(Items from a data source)
==============================
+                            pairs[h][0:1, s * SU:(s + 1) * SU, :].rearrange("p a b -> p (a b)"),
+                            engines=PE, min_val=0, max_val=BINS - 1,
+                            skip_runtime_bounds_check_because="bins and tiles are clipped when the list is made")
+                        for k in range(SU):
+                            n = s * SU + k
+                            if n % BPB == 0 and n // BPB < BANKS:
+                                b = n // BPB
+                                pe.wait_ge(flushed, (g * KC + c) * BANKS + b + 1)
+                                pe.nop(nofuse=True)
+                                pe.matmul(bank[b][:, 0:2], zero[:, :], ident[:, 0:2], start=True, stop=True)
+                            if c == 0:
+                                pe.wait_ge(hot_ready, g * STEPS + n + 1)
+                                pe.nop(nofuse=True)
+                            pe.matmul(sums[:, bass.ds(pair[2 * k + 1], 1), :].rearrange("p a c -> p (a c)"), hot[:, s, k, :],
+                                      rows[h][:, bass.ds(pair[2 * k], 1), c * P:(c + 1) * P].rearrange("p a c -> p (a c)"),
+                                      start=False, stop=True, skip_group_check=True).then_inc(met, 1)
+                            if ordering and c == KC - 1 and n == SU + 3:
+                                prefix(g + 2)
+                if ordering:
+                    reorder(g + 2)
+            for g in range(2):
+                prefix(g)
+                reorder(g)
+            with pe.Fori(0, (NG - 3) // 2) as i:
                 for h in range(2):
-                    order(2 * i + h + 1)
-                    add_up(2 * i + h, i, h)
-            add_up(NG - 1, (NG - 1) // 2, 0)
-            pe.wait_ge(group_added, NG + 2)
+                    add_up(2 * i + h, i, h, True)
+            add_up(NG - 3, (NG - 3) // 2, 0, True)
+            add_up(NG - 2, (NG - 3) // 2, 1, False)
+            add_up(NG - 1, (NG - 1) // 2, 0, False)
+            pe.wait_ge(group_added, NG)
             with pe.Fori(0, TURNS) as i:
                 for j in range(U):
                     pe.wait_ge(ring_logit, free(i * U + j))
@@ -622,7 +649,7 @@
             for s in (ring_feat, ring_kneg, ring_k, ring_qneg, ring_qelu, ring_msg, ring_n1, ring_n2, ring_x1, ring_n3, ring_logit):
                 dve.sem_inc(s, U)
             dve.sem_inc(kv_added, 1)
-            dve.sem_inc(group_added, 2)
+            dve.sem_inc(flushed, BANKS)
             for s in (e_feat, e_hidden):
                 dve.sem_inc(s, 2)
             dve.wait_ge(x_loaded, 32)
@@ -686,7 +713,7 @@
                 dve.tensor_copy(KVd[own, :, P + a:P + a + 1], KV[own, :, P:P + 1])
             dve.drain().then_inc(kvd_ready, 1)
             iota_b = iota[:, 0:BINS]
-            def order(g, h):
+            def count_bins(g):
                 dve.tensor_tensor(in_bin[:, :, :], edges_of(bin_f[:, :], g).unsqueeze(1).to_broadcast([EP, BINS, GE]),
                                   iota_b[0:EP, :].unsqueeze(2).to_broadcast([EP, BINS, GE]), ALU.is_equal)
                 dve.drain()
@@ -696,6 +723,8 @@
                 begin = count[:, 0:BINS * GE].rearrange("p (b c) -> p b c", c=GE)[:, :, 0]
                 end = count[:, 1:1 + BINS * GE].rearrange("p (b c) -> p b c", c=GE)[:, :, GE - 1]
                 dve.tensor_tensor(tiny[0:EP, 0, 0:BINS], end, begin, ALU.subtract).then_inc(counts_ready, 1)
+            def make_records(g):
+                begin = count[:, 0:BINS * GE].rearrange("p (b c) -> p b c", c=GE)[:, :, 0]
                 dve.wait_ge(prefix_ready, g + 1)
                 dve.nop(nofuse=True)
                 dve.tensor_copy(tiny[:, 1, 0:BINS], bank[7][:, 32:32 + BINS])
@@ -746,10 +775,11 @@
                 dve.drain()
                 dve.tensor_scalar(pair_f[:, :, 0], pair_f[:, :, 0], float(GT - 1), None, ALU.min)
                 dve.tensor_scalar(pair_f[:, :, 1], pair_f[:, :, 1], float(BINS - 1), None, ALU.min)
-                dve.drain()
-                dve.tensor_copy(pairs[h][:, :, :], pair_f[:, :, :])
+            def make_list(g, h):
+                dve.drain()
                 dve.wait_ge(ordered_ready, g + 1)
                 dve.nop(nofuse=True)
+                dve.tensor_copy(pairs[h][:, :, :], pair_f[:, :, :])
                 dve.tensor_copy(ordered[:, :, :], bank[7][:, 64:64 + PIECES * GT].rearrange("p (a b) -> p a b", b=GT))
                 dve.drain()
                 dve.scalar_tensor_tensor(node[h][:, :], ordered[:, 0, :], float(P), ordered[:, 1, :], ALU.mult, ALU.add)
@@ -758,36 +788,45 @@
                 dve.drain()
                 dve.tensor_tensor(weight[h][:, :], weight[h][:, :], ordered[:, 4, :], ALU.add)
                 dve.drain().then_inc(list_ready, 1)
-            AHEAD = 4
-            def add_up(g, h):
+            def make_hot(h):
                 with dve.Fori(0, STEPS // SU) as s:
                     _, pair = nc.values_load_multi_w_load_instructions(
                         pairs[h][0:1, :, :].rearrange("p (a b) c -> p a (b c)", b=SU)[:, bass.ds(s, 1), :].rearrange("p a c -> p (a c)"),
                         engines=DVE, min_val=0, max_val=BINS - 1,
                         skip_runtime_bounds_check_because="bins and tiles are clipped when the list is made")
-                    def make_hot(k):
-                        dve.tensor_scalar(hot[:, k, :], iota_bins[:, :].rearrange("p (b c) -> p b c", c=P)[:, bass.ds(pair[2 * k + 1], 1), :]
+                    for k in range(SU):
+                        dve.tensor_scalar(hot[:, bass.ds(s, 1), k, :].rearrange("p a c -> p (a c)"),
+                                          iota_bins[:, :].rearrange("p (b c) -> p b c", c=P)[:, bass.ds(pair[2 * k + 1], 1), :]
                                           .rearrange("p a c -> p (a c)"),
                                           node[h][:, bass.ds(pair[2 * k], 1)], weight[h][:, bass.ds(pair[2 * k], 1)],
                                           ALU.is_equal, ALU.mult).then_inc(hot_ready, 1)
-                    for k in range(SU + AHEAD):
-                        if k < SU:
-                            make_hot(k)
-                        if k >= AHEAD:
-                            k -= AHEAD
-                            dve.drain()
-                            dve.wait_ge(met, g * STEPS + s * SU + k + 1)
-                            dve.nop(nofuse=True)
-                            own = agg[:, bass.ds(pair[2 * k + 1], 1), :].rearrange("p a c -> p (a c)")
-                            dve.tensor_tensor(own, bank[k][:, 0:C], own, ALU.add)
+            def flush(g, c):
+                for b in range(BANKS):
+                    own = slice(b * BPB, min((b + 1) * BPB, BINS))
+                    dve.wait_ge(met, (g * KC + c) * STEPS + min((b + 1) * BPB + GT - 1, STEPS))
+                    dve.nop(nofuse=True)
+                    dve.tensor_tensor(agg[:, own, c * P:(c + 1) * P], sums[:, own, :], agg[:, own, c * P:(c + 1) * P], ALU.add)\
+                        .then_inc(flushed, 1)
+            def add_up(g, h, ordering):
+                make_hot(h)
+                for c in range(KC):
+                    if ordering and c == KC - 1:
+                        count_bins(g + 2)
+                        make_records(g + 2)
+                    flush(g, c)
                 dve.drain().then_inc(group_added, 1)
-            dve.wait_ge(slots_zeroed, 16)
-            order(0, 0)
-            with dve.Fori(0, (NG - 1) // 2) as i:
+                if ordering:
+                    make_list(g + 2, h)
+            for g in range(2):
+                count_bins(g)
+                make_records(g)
==============================
EXERCISE REQUIREMENTS: Gather all lines of the records that include the word "AHEAD".

ANSWER AREA:
-            AHEAD = 4
-                    for k in range(SU + AHEAD):
-                        if k >= AHEAD:
-                            k -= AHEAD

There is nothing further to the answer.